Stop agli allevamenti intensivi e, nello specifico, all’importazione di soia usata come mangime negli stessi allevamenti. Questa è una delle battaglie portate avanti da Greenpeace che, qualche settimana fa, al porto di Ravenna, ha protestato davanti allo stabilimento di Bunge Italia spa, succursale di Bunge Limited, tra le principali compagnie che si occupano di produzione e commercio internazionale di materie prime agricole, inclusa la soia. Gli attivisti di Greenpeace hanno scelto Ravenna, perché “in questo porto – scrivono sul sito dell’organizzazione – arriva circa la metà della soia importata nel nostro Paese!”. L’azione di Greenpeace è stata spettacolare: gli attivisti, italiani ed europei, si sono arrampicati sui silos (come si vede nella foto scattata da Lorenzo Moscia, qui sotto) e hanno aperto due grandi striscioni: uno raffigurante degli animali in fuga da una foresta in fiamme, l’altro con la scritta “Soia che distrugge le foreste”. Inoltre, hanno dipinto su un silos alto circa 30 metri, la scritta “Contiene foreste”.

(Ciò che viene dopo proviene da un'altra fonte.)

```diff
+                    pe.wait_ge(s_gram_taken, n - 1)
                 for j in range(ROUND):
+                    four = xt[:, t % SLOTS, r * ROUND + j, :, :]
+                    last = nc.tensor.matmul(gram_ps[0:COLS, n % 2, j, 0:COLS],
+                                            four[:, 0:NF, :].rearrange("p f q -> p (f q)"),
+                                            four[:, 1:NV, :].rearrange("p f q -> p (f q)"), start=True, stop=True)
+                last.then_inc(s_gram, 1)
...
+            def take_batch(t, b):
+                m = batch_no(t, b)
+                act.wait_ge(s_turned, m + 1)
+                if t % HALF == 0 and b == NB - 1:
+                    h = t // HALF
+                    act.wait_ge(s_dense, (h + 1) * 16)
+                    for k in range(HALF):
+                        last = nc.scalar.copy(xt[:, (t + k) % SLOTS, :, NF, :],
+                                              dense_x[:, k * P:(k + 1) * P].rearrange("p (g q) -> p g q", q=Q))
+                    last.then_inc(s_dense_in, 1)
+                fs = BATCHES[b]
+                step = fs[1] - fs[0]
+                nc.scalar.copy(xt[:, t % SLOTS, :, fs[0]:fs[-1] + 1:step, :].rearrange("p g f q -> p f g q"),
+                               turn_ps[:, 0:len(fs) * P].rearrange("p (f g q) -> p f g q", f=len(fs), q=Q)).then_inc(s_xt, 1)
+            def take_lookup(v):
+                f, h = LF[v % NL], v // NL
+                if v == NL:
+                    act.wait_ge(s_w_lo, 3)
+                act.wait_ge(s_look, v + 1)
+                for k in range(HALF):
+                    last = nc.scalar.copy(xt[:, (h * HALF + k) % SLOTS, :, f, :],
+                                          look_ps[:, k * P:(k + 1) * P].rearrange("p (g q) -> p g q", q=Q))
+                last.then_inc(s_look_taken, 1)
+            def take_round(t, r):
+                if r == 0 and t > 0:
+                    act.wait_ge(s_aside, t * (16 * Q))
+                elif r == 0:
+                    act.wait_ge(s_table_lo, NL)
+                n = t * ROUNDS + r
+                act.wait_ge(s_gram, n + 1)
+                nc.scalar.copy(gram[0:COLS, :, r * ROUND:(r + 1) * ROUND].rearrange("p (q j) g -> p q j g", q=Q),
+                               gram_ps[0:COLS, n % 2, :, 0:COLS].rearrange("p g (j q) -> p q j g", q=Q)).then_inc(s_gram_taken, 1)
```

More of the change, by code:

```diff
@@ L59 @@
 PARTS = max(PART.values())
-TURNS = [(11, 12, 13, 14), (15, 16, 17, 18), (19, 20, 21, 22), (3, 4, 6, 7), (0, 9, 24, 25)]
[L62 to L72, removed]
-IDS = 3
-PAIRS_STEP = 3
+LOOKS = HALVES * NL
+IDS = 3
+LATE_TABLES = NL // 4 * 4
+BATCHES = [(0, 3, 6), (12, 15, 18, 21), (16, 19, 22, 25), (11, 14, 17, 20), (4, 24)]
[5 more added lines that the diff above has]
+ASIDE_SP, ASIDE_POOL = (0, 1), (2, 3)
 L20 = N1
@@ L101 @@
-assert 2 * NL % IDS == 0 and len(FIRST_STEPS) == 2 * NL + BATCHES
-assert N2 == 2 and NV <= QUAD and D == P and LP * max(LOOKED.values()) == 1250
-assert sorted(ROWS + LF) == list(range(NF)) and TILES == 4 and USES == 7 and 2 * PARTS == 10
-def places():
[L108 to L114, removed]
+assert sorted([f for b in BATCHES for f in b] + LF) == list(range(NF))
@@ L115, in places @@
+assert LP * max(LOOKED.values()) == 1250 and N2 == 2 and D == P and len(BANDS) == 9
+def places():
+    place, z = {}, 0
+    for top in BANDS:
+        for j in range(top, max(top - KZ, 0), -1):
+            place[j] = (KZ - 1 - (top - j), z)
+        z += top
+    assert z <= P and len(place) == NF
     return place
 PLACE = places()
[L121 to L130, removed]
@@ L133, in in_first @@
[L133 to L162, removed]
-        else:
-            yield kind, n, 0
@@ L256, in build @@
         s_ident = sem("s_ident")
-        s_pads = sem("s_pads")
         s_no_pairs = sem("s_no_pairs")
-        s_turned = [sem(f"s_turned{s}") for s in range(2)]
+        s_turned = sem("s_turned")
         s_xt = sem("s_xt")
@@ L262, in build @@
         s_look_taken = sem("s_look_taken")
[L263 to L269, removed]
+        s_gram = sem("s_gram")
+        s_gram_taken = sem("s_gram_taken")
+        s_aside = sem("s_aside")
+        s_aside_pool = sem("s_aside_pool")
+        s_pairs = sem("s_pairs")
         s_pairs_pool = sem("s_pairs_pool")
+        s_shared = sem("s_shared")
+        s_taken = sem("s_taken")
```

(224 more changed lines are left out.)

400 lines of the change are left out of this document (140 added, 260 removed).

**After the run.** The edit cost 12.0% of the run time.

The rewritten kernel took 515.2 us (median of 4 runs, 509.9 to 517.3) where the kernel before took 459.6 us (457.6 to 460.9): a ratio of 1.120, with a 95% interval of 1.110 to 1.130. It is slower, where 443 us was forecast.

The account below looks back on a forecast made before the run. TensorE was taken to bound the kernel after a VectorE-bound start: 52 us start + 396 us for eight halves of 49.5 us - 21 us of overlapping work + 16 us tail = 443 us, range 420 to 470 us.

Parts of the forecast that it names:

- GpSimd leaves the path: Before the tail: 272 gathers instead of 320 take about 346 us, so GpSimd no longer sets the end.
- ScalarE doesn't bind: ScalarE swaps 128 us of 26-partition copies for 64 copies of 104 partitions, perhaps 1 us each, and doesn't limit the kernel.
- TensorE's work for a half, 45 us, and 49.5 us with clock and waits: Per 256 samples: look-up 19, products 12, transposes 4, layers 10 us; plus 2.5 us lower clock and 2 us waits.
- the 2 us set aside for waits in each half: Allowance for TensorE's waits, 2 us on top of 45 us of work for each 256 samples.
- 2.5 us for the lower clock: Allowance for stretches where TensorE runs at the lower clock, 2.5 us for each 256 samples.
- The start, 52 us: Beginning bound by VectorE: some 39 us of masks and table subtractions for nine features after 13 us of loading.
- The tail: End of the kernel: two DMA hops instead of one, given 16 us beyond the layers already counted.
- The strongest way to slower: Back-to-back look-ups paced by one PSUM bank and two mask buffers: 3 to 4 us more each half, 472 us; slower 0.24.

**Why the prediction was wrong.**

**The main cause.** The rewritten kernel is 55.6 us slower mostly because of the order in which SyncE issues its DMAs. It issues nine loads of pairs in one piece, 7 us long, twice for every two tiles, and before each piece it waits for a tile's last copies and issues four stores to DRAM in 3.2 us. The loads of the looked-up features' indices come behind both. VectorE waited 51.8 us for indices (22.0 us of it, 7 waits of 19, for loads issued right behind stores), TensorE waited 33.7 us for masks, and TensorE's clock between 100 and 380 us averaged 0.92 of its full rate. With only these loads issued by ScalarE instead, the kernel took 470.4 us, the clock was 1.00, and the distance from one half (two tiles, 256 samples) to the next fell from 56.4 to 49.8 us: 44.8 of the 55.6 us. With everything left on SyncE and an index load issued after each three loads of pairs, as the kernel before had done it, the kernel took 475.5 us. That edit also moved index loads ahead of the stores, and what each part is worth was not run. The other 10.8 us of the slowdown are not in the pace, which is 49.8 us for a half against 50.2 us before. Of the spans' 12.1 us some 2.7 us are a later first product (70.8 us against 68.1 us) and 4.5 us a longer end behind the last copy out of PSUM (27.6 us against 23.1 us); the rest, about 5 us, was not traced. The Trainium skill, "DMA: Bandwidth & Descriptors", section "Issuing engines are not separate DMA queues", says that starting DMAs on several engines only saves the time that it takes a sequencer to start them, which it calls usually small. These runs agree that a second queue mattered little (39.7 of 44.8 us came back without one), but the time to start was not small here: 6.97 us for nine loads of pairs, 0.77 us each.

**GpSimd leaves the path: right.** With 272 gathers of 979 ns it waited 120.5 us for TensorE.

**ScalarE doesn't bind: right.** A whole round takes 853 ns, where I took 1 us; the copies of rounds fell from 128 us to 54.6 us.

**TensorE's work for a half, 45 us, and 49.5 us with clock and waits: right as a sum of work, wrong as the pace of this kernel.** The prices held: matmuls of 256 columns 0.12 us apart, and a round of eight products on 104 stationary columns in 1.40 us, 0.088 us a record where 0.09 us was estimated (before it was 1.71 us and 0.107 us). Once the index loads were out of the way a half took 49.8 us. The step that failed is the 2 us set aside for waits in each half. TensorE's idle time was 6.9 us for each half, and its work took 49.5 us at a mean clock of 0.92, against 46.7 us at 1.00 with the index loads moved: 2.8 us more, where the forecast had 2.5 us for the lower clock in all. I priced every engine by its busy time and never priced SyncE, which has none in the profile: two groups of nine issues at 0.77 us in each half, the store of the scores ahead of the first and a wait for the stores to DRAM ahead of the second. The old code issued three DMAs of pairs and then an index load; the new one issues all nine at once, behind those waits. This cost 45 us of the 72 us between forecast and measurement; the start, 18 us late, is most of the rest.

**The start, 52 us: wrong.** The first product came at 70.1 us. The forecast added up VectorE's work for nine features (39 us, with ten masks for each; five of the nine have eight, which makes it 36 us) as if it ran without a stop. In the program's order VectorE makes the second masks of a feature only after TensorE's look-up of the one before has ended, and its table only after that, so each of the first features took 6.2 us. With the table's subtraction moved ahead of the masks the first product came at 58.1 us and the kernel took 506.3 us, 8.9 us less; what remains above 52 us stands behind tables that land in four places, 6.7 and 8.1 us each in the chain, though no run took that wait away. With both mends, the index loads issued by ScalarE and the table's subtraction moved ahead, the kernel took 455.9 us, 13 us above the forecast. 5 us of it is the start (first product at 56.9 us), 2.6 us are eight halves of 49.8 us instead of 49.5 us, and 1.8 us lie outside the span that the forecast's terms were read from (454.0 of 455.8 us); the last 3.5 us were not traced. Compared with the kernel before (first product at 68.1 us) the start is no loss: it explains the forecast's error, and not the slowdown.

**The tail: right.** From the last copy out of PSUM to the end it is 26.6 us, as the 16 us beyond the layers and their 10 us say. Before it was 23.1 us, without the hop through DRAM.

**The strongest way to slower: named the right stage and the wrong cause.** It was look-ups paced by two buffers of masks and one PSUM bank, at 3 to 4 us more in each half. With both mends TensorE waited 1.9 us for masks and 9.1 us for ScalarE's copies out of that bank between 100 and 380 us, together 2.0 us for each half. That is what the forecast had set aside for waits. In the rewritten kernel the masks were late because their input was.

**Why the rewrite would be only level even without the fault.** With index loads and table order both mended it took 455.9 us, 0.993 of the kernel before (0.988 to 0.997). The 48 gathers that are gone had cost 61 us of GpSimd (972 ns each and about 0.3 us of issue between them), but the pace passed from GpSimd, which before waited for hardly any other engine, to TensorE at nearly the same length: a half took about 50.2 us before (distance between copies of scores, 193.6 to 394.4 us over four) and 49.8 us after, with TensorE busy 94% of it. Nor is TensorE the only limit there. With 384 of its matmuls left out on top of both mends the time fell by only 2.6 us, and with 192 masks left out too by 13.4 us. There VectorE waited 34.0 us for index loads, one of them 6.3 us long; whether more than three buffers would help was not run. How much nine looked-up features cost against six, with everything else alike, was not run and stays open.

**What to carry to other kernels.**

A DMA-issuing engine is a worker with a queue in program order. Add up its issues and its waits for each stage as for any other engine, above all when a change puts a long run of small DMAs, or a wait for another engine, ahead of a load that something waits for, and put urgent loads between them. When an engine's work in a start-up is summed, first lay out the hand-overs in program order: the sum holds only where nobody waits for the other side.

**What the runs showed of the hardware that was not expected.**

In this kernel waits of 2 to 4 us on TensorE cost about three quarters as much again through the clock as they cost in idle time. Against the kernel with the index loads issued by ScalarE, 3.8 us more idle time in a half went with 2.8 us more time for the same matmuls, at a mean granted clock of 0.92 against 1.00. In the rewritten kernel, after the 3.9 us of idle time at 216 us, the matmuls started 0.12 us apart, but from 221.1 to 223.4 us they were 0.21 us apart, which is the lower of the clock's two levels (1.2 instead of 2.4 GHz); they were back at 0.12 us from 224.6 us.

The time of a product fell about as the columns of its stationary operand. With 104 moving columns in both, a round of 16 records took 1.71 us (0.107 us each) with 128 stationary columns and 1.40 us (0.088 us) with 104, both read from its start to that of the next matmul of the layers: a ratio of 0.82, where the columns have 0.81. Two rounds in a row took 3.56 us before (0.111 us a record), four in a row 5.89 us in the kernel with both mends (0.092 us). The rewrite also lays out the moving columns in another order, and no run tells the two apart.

Pochi chilometri più in là, altri hanno usato un maiale gigante costruito con legno riciclato e iuta, per sbarrare l’ingresso principale dello stabilimento di Bunge Italia spa, incatenandosi a un cancello e mostrando uno striscione con la scritta “Soia per mangimi = Deforestazione”. Il tema, infatti, è quello. La soia viene importata in Italia (tra i principali importatori europei) principalmente da Brasile e Argentina, per essere destinata agli allevamenti intensivi, che continuano a essere finanziati dall’Unione Europea. La PAC (Politica Agricola Comune), infatti, destina il 75% dei finanziamenti per l’agricoltura agli allevamenti intensivi, facendo aumentare la domanda di mangimi come la soia. Per produrre quest’ultima, le aziende multinazionali devastano ecosistemi preziosi, deforestando per fare spazio alle coltivazioni di soia.
Come sottolinea Greenpeace, la stessa Bunge Limited, nonostante la promessa di eliminare dalle proprie filiere il ricorso alla deforestazione entro il 2025, “continua ad avere interessi commerciali con una grande tenuta agricola come Agronegócio Estrondo – già accusata di deforestazione illegale e accaparramento di terre – che continua a farsi largo nel Cerrado brasiliano distruggendolo e aggredendo le comunità che vivono e proteggono quelle terre da generazioni”. Tutto questo avviene in un contesto normativo, quello europeo, che non fa abbastanza per scoraggiare chi devasta le foreste. Qualche settimana fa la Commissione europea ha pubblicato la prima bozza della normativa per eliminare la deforestazione dalle catene di approvvigionamento dell’Ue.
Una normativa incompleta perché, se da un lato “riconosce l’importanza di proteggere le foreste”, dall’altro non fa lo stesso con “altri importanti ecosistemi, come appunto il Cerrado”. “Inoltre – sostiene Greenpeace – il rispetto delle normative internazionali per la tutela dei diritti umani non viene considerato tra i requisiti necessari per immettere prodotti sul mercato comunitario”. Ecco il motivo della protesta attuata dagli attivisti qualche settimana fa e della richiesta al ministro dell’Agricoltura, Stefano Patuanelli, di sostenere l’adozione di una politica italiana ed europea rigorosa ed efficace in materia. “Il nostro Paese – affermano gli attivisti – potrebbe migliorare le proprie politiche agricole, adottando misure per una graduale riduzione della produzione e del consumo di carne e latticini…ma se il Ministro Patuanelli non sceglierà questa strada, l’agricoltura sostenibile di cui tanto si parla, resterà un pensiero astratto”.